FILE - In this Sept. 25, 2019, file photo Dara Khosrowshahi, CEO of Uber, speaks at the Bloomberg Global Business Forum in New York. Khosrowshahi called the murder of Washington Post columnist Jamal Khashoggi a mistake in an interview on Axios on HBO. Khosrowshahi later said he regretted his comments. (AP Photo/Mark Lennihan, File) (Copyright 2019 The Associated Press. All rights reserved)

NEW YORK, NY – Uber CEO Dara Khosrowshahi is being criticized for calling the murder of a Washington Post columnist "a mistake" and comparing it to the death of a pedestrian struck by one of the company's autonomous vehicles.

Khosrowshahi later said he regretted his comments, made during an interview with Axios on HBO. He tweeted Monday that there's no forgiving or forgetting what happened to the journalist Jamal Khashoggi and he was wrong to call it a mistake.

Critics say Khosrowshahi is downplaying Khashoggi's grisly murder to placate one of the company's biggest investors.

Saudi Arabia's sovereign wealth fund, known as The Public Investment Fund, holds about $1.9 billion worth of Uber stock, making it the company's fifth largest stakeholder. Its managing director, Yasir Al-Rumayyan, sits on Uber's board.

Officials with the U.S. and the United Nations suspect that Saudi Arabia's Prince Mohammed bin Salman played a role in Khashoggi's slaying. Prince Mohammed has said he takes full responsibility but denied ordering the killing, calling the slaying "a mistake" in an interview in September.

In an interview with Axios which aired Sunday, Khosrowshahi echoed those comments, saying "I think that government said that they made a mistake." He then compared Khashoggi's slaying to an accident in which one of Uber's autonomous vehicles struck and killed a pedestrian last year in Arizona.

"It's a serious mistake. We've made mistakes too, with self-driving, and we stopped driving and we're recovering from that mistake," Khosrowshahi said. "So I think that people make mistakes, it doesn't mean that they can never be forgiven. I think they've taken it seriously."

Khashoggi was killed and dismembered by Saudi intelligence officials and a forensic doctor last year at the Saudi Consulate in Istanbul. He was a longtime editor at state-linked newspapers in Saudi Arabia and had been in self-imposed exile in the U.S. while writing critically about Saudi leadership. 

A U.N. investigator said the Saudi journalist was the victim of "a planned, organized, well-resourced and premeditated extrajudicial killing for which the state of Saudi Arabia must bear responsibility."

In his Monday tweet, Khosrowshahi said he told Axios after the interview "I said something in the moment I don't believe.
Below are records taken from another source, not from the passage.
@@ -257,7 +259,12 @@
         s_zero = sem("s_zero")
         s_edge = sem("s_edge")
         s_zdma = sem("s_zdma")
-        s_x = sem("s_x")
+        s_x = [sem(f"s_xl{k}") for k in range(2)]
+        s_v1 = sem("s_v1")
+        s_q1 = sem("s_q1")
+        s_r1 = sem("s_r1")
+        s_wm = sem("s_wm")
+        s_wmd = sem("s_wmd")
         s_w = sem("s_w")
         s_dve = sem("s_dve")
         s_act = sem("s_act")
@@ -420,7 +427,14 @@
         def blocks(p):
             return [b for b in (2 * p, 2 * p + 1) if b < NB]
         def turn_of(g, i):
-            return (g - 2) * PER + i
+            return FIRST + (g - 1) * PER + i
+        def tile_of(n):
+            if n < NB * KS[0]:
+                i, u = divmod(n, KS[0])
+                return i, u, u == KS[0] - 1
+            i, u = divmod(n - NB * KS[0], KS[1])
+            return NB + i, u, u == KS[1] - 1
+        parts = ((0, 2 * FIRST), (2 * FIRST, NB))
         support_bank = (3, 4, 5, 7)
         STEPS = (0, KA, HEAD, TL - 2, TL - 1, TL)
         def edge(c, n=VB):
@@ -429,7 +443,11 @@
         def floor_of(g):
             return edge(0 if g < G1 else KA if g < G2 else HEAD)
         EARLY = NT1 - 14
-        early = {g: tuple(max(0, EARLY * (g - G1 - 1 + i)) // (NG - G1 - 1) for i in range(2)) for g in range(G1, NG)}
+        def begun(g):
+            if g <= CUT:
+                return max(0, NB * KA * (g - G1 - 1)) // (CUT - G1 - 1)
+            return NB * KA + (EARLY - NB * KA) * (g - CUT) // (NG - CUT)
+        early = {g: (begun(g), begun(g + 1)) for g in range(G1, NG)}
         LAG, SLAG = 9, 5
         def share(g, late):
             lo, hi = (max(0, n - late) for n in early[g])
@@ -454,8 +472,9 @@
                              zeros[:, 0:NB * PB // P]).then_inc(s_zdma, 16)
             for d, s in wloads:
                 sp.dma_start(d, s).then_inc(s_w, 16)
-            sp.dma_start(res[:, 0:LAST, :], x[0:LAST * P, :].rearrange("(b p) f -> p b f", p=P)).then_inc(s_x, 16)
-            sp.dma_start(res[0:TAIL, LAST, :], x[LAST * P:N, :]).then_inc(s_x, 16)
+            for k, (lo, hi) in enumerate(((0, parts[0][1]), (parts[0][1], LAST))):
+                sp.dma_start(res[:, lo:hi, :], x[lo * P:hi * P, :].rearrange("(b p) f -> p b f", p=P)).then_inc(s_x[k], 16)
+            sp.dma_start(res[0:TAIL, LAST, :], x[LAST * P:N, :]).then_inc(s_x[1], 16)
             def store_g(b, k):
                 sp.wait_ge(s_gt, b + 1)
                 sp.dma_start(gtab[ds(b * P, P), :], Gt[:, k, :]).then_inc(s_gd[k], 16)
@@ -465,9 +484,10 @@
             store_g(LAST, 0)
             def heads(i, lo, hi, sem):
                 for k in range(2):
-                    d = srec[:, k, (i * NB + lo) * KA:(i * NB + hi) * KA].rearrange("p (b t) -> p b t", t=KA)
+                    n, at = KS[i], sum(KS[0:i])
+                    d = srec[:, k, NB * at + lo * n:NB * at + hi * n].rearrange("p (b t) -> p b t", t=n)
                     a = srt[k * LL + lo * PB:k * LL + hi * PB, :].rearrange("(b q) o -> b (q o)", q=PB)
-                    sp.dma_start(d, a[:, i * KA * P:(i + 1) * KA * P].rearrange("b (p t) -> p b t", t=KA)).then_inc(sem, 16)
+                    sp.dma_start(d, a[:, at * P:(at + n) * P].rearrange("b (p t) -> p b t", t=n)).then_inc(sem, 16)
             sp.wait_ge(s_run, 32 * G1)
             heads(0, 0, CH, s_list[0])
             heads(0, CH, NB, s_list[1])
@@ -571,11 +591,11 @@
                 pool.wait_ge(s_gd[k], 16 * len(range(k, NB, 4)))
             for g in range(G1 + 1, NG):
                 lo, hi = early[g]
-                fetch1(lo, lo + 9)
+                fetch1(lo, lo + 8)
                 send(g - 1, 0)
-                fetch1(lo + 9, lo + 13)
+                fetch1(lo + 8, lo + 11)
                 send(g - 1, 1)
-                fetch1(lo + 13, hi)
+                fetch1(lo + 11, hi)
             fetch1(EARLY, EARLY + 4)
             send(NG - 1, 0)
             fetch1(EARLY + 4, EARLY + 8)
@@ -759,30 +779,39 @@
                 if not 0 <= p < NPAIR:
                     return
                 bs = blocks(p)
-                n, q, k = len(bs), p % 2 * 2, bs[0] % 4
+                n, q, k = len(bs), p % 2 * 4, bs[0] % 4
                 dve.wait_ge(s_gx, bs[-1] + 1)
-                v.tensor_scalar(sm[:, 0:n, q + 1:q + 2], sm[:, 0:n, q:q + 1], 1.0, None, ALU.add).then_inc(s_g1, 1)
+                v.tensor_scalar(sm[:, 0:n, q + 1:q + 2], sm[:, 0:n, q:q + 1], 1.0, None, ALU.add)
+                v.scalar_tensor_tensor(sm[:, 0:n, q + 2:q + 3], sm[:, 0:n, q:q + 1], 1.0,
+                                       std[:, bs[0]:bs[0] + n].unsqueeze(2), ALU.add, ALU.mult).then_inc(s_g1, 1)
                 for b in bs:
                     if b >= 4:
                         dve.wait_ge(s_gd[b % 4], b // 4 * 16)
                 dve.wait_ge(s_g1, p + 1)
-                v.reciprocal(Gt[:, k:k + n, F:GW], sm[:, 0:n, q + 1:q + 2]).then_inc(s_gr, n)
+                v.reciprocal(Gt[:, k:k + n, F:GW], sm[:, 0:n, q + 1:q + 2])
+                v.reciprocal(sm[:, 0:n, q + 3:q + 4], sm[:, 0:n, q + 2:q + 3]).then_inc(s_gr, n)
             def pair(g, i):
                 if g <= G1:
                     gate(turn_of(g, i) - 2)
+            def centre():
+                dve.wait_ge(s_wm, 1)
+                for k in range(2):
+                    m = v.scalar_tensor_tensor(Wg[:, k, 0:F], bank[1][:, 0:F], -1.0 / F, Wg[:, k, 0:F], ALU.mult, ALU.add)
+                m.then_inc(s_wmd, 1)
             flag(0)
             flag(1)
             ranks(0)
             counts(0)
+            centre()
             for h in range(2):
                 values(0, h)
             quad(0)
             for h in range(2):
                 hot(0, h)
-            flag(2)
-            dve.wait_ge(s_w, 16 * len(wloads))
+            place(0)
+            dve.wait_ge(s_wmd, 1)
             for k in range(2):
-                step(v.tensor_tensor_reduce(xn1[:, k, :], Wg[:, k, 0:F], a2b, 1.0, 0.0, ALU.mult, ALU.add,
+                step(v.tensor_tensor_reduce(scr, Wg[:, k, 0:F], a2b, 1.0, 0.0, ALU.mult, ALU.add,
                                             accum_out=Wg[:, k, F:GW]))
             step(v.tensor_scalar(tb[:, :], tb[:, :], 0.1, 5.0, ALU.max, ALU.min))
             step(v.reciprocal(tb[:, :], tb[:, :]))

Our investors have long known my views here & I'm sorry I wasn't as clear on Axios."

Nonetheless, #BoycottUber began to trend Monday on Twitter, recalling the #DeleteUber movement that gathered steam years ago as the company struggled with image problems and lost customers to rival Lyft.
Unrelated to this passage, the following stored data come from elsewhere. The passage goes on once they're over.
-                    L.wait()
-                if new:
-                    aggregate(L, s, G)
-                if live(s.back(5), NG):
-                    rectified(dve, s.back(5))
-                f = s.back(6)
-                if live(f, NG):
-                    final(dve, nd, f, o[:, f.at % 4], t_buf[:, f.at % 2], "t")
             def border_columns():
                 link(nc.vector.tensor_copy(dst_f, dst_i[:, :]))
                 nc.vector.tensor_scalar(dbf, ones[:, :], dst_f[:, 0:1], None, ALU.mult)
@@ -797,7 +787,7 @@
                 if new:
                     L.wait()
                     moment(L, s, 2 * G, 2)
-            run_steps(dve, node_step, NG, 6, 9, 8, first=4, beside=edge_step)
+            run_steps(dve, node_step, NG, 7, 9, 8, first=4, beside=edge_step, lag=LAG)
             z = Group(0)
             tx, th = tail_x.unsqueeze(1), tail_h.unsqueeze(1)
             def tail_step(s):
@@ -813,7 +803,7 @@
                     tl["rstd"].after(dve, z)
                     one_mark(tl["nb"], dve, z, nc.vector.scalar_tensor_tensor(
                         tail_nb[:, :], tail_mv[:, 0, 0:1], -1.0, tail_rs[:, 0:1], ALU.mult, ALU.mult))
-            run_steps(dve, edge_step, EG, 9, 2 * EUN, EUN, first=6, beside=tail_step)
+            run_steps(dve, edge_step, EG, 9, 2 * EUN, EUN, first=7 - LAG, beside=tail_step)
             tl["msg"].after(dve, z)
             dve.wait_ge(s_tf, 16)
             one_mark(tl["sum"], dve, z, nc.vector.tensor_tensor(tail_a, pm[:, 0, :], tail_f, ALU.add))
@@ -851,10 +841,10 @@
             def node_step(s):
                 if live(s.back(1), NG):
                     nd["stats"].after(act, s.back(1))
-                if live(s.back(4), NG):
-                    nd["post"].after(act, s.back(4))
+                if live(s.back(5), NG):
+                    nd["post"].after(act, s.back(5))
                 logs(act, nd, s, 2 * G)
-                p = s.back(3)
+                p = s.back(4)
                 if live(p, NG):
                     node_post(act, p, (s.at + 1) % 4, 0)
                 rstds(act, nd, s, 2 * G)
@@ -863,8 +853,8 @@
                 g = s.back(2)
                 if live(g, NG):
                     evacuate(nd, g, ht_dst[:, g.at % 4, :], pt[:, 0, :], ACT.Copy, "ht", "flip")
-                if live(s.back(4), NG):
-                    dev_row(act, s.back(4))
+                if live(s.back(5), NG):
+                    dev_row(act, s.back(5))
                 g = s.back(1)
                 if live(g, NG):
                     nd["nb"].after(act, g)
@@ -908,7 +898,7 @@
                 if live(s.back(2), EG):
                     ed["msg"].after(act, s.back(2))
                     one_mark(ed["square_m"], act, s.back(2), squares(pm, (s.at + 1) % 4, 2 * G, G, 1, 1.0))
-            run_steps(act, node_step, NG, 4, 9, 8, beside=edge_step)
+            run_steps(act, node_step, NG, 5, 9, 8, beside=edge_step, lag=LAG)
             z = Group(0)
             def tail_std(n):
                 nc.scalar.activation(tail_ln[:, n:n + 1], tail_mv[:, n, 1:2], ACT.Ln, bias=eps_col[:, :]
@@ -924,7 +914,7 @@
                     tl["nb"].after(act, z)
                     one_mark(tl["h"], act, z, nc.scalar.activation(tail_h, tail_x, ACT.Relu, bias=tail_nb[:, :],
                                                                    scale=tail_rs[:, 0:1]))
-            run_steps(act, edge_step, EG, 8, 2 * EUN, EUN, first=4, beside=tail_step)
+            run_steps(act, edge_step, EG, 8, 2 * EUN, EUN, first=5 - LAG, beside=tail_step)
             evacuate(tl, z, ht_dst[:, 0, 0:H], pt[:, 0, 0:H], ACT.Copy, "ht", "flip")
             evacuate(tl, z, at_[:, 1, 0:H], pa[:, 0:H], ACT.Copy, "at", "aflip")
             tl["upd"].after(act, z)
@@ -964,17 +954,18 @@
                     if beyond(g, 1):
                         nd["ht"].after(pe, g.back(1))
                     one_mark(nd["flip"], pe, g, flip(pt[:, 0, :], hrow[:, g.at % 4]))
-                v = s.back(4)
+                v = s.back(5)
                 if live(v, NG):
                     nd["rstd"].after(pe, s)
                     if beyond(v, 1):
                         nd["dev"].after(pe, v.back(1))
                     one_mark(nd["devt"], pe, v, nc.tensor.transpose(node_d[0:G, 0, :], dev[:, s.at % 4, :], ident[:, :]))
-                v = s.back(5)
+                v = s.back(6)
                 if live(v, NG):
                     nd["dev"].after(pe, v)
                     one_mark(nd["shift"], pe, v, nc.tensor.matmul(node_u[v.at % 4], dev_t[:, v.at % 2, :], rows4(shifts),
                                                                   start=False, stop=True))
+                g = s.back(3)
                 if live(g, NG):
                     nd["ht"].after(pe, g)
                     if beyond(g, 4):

In making his remarks, Khosrowshahi showed terrible judgment as a leader, said Paul Argenti, professor of corporate communications at Dartmouth's Tuck School of Business.

"If I were a board member there, I would really be wondering about this guy," Argenti said. "Uber has enough problems without him. This is just another nail in the coffin."
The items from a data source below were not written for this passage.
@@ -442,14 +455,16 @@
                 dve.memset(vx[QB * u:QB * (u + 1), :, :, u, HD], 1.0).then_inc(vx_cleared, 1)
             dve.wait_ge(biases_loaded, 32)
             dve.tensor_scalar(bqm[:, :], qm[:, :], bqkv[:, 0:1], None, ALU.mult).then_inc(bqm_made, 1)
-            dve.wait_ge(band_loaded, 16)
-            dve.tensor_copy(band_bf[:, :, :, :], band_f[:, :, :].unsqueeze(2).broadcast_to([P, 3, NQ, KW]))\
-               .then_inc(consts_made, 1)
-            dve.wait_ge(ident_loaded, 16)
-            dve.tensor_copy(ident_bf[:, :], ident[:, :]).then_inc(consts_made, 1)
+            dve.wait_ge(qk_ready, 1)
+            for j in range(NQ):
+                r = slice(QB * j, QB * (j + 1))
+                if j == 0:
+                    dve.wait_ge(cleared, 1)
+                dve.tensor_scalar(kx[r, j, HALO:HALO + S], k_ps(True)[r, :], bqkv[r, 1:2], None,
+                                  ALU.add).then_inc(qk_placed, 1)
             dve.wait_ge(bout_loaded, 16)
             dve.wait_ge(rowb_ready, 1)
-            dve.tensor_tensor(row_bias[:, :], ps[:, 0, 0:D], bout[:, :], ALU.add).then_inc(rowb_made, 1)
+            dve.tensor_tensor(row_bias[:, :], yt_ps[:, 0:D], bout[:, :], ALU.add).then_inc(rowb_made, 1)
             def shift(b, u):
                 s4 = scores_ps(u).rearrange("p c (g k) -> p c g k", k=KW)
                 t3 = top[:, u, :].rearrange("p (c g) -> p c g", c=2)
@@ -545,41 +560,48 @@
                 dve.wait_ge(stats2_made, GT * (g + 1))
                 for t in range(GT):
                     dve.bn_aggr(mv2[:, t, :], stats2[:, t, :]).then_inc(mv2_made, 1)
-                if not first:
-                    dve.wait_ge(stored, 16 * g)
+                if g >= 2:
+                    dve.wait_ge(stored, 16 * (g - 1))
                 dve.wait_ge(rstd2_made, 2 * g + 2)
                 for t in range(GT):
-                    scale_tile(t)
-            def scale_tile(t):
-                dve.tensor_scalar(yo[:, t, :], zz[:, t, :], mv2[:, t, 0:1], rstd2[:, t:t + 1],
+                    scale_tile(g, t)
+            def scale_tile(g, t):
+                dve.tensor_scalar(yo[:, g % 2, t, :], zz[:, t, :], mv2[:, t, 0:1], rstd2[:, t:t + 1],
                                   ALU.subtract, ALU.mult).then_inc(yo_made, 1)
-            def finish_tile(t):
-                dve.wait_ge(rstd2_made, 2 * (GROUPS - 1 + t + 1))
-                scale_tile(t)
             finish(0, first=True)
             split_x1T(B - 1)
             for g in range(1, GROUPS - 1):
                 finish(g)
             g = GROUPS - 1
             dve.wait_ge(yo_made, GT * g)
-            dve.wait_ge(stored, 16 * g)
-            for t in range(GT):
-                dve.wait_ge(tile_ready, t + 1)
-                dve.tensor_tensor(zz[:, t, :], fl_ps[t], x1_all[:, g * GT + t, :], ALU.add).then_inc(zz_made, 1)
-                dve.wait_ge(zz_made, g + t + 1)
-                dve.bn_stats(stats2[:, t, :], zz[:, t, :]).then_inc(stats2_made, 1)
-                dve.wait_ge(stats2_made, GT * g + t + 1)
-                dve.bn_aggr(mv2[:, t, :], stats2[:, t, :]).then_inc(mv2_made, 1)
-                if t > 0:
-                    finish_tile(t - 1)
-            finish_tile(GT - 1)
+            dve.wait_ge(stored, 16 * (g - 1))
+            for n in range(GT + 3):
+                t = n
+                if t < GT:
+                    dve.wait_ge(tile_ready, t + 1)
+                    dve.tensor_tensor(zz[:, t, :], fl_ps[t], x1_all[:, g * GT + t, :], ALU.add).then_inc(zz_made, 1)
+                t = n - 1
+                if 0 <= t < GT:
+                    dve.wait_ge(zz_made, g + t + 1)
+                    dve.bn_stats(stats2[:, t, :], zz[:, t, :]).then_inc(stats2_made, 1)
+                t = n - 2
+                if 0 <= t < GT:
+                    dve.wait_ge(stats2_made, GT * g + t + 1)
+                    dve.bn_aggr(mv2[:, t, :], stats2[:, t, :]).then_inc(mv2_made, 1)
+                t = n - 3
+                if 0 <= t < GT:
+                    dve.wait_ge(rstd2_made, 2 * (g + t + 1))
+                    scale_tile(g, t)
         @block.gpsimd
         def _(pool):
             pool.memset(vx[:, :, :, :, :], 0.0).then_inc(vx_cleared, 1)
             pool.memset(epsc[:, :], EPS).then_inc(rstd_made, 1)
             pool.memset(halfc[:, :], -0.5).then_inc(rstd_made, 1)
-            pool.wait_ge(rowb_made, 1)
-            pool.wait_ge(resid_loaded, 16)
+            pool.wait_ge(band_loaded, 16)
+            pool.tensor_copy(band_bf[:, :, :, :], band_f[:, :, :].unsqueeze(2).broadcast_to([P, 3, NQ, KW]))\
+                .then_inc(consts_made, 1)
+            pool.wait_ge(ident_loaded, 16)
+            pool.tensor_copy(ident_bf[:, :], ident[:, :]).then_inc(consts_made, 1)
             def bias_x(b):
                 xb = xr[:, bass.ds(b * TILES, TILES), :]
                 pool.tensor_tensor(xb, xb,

It was perhaps the first public relations disaster Khosrowshahi brought upon himself after joining Uber as CEO to turn around a company that itself has been plagued with self-inflicted wounds.

Khosrowshahi has largely managed to stay out of the spotlight, unlike Uber's co-founder Travis Kalanick, who was ousted as CEO in 2017 after revelations arose about rampant internal sexual harassment , accusations that drivers had assaulted passengers and a cover-up of a computer break-in that stole personal information about its passengers, among other problems.

But especially in markets where there are few alternatives to Uber, consumers are unlikely to abandon the service over Khosrowshahi's remarks, said Rosalind Chow, associate professor of organizational behavior and theory at Carnegie Mellon University.

"People have very short-term memories," she said.